OCAC stressed that, while the Castro regime will celebrate the centennial of late murderous dictator Fidel Castro in 2026, its population will face a reality marked by disease, hunger, and blackouts. The report noted that earlier this month, Granma, the official newspaper of the Communist Party of Cuba, called the ongoing chikungunya epidemic ravaging the country “explosive,” describing the adjective as a “euphemism that hides the true magnitude of an epidemiological crisis that combines nine different viruses, plus various diarrhea and hepatitis epidemics.”

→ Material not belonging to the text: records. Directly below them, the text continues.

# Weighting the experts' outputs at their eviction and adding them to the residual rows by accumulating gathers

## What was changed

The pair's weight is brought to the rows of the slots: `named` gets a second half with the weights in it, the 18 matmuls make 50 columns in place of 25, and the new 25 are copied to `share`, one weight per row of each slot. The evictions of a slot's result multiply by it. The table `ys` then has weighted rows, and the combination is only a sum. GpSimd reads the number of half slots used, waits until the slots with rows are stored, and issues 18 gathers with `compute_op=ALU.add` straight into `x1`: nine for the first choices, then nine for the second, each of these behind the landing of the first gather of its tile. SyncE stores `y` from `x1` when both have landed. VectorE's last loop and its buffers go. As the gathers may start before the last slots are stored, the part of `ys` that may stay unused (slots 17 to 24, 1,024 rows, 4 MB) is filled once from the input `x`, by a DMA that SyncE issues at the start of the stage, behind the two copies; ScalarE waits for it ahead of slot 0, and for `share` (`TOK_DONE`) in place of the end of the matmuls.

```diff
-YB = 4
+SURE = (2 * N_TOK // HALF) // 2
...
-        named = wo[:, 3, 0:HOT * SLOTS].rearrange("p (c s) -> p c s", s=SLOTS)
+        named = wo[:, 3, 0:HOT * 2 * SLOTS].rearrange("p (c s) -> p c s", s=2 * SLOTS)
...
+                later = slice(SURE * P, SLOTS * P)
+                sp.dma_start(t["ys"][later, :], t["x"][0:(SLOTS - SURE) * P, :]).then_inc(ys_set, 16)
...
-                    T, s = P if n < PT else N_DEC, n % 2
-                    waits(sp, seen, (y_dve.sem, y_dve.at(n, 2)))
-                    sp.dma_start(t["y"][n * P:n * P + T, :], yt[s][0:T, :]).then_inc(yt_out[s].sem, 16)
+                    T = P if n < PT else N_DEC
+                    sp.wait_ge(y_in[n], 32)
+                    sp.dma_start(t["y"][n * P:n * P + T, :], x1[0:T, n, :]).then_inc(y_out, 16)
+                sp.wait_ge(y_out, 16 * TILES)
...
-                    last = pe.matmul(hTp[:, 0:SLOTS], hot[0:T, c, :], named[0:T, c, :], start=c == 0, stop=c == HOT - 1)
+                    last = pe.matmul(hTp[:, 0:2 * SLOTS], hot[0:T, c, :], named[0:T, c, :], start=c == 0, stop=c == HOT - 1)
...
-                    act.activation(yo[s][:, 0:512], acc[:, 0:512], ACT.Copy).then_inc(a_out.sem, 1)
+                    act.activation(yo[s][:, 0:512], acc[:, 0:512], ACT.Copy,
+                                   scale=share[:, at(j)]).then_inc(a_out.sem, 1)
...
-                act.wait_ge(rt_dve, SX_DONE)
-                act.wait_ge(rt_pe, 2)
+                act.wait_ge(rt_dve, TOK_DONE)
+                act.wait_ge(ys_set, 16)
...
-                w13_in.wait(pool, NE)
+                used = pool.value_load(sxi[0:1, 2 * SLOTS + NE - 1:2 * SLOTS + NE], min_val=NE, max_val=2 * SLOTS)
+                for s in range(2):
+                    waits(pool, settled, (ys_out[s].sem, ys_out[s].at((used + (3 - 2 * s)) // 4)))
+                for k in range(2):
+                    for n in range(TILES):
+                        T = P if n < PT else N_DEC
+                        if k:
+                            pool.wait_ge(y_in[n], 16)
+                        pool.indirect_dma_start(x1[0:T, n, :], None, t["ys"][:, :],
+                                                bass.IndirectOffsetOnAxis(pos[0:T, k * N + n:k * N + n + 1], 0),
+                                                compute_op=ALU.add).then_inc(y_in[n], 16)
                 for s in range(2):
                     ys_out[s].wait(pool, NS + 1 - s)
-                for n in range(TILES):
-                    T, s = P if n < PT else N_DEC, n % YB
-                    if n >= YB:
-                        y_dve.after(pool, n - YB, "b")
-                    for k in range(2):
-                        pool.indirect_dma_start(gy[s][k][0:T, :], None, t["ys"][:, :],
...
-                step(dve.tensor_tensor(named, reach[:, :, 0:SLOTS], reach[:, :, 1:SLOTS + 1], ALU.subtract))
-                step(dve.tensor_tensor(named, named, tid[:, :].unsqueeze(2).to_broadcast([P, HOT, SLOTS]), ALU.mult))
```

The communist regime’s refusal to acknowledge the true magnitude of the nation’s health crisis and allow independent cooperation mechanisms, OCAC stressed, further reinforces the political dimension of the damage caused. Citizen audits have determined that at least 3 million Cubans — 30 percent of the nation’s remaining 9.7 million inhabitants — have fallen ill this year. The proper diagnosis of arboviruses is further complicated by a lack of laboratory reagents, which leads to instances of clinical diagnoses under the category of “nonspecific febrile syndrome.”
“This citizen audit has estimated, based on moderate calculations, the number of deaths based on these official figures, as well as on international parameters,” OCAC explained. “The result of this calculation indicates that the number of deaths would reach at least 8,700. This shows that the state has lied again (as it did with the Covid-19 epidemic) by claiming that only 47 deaths had occurred by mid-December. The reality would be, at a minimum, 185 times greater.”
The already dramatic situation is further worsened by the delicate state of Cuba’s hospitals. OCAC detailed that doctors from various Cuban provinces have reported a lack of supplies and essential resources such as ventilators, X-ray machines, intravenous supplies, and other equipment — further exacerbated by a lack of basic hygienic conditions such as bathrooms without water and continuous power outrages and a lack of capacity to guarantee minimum asepsis clean conditions that further puts the lives of patients at risk.
The severe shortages force the recycling of disposable items and shifts the burden onto patients, who must purchase medicine and supplies through informal markets. Doctors consulted by OCAC informed that pharmacies have not received pediatric syrups “for years.” Statistical data cited by the report indicates that 255 of the 395 drugs that the state-run BioCubaFarma company was supposed to supply to the country are missing.
In addition to shortages of medicine and supplies, the collapsed Cuban healthcare system also faces a shortage of healthcare staff. OCAC noted that Cuba lost over 30,000 doctors between 2021 and 2024. Hospitals experienced a reduction of over 7,000 functional beds during that same time period. Despite the continued shortages of doctors at home, OCAC noted that the Castro regime continues to send thousands of slave doctors abroad to generate foreign income at the expense of structural gaps in the nation’s system.
“The state’s responsibility to protect the population is not limited to preventing direct violence; it also includes the obligation not to subject the population to structural conditions that deliberately and progressively destroy life, health, and human dignity,” OCAC said. “Keeping millions of people in a state of malnutrition, health vulnerability, and exposure to epidemiological risks is a brutal form of structural violence exercised by those in power.”